Alternatively, if the maximum point dose lies outside the GTV, the unnecessary radiation of regions within the PTV that may consist of normal tissue will have to be weighed against a potential reduction in high-dose irradiation of the cortex. This decision will most likely be influenced by several factors, such as the anatomic location of tumor and maximal doses. The QUANTEC radiation guidelines for normal tissue sparing state that doses between 60 and 72 Gy, resulted in a probability of radiation necrosis between 3 and 5%. Maximum point doses less than 72 Gy may, therefore, represent an acceptable amount of radiation damage for potential sparing of neurocognitive function through cortical dose avoidance.

This study has limitations. The patient sample is small; however we are well-powered to perform this analysis as each patient provided multiple data points (60 dose bins). The repeated measures were consequently accounted for using mixed effects modeling. The effect of intervening surgeries or tumor recurrence also remains unclear. However, all surgical cavities were censored and the prevalence of cortical atrophy in areas of normal-appearing brain suggests that these effects are secondary to that of the radiation dose. In addition, dose thresholds for cortical sparing were based on cortical atrophy, and not neurocognitive function. Cortical thinning has been observed and reliably measured in several neurodegenerative diseases. The relationship between cortical thinning post-RT and cognitive decline is currently being studied prospectively at our institution. As previously described, cortical thinning of this magnitude is beyond normal age-related atrophy and may therefore be associated with an underlying pathological process.
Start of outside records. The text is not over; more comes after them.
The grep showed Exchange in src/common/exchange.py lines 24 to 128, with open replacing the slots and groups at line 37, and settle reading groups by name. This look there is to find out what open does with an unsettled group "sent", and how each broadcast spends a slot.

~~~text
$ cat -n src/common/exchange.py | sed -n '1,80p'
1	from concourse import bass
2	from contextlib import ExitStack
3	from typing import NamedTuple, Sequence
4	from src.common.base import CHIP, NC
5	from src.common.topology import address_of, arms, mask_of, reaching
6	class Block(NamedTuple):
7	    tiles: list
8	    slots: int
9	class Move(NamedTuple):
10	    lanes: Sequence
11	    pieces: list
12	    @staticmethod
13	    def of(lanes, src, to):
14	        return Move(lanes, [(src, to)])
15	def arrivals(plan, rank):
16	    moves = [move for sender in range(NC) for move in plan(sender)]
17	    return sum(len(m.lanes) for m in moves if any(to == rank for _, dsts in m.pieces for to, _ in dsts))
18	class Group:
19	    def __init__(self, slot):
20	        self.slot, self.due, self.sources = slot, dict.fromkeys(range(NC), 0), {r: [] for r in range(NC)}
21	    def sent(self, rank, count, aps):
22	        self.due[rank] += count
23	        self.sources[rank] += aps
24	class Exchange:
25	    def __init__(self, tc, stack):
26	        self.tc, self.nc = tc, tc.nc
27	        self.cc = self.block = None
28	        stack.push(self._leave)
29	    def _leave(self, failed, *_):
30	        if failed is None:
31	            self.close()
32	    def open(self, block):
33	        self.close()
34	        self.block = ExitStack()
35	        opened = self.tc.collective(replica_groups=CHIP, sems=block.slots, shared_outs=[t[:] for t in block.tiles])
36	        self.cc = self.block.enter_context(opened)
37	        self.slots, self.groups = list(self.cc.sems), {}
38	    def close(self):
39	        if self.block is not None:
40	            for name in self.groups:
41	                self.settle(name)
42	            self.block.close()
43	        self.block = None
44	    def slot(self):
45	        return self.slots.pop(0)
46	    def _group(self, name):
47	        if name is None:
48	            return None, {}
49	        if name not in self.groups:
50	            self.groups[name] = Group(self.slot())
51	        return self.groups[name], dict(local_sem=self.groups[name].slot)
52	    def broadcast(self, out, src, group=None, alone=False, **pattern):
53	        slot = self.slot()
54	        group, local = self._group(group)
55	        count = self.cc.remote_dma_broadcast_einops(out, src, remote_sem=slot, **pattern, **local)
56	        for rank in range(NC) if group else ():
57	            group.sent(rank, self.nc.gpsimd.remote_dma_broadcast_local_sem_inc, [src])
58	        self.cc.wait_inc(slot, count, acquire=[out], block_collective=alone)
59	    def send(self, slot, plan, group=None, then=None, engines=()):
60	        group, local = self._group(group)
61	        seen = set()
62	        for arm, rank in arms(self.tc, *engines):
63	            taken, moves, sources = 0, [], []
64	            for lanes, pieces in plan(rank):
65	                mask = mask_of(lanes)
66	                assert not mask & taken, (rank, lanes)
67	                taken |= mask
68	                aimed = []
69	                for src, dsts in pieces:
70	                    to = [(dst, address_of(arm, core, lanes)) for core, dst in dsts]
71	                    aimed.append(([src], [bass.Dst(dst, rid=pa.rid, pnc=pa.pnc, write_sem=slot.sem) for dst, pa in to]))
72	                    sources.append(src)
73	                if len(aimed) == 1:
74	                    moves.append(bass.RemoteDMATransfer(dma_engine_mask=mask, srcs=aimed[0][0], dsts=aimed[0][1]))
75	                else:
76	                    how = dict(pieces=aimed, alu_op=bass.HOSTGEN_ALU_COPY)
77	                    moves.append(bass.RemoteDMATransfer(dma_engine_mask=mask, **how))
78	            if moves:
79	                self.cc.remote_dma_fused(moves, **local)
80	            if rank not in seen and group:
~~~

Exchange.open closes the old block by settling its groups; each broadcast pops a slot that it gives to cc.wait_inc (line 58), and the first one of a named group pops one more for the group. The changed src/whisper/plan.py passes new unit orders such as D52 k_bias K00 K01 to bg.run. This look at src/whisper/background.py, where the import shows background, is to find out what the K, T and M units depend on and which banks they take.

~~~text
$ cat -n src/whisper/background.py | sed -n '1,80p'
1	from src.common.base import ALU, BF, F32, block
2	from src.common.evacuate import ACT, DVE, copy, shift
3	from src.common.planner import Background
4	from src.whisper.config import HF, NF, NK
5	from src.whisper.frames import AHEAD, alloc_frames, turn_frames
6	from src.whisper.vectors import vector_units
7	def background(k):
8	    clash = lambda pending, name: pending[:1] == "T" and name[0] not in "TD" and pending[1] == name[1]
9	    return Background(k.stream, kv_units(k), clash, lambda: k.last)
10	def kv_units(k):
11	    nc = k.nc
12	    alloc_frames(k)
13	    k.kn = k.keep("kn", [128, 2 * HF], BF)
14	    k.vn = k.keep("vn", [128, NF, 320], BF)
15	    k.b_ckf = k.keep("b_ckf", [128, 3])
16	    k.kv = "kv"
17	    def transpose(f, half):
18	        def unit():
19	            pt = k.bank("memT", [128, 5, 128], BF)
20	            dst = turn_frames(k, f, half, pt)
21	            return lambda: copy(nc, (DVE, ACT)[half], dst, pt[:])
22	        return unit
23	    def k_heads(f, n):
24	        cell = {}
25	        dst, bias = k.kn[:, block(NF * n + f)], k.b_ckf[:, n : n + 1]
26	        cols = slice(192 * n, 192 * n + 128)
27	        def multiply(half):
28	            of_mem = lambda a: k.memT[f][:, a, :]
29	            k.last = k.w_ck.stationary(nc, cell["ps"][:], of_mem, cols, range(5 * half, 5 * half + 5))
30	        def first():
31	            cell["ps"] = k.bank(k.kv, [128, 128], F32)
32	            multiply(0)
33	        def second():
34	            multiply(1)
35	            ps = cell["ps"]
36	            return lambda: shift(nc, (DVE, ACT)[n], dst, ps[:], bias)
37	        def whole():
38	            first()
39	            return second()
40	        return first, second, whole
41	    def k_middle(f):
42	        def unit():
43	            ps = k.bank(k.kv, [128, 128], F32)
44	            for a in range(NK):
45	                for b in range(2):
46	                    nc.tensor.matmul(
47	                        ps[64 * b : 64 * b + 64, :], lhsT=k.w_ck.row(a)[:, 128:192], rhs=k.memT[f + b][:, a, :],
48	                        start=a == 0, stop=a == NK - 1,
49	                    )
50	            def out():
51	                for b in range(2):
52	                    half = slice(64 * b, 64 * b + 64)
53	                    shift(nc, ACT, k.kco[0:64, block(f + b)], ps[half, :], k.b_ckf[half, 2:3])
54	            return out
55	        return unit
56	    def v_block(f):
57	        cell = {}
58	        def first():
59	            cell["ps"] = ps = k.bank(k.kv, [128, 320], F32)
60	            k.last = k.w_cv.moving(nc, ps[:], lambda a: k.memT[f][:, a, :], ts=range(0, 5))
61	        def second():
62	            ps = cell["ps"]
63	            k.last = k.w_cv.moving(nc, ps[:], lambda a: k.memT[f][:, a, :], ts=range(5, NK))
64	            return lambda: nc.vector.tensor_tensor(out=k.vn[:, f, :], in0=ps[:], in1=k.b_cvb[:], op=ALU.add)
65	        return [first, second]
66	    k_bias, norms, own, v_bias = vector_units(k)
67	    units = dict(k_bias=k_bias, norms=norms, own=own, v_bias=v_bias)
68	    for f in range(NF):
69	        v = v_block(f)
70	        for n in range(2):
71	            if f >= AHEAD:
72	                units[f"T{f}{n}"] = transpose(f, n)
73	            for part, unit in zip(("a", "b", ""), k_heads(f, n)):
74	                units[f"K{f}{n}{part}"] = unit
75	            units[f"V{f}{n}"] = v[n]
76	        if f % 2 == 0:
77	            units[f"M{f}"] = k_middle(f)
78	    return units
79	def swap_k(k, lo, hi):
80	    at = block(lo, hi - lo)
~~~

Finally, the inverse planning process can be dependent on how the priorities for various objectives are balanced, which may, in turn, be dependent on the particular planner. However, the plans used as the reference (original treatment plan) in our study were clinical plans approved for treatment by the physician and so can be assumed to be the best available.

Radiation dose to the uninvolved cerebral cortex can be reduced in patients undergoing fractionated brain RT while maintaining clinically required PTV coverage. A dose cut-off value of 30 Gy was identified above which radiation doses will result in a 20% or greater probability of observing cortical atrophy similar in magnitude to the regional atrophy observed in severe neurodegenerative diseases. Cortical volume percentage above 30 Gy was successfully reduced at the cost of an increase in the maximum dose and heterogeneity of dose distribution of the PTV. Future studies will attempt to determine whether cortical radiation sparing results in a demonstrable improvement in the neurocognitive function and quality of life of RT patients.

Supplementary Material

supplement. Supplementary Figure 1.

An example of cortical segmentation (blue) overlaid on planning CT with GTV (red) and PTV (orange) at two slice locations.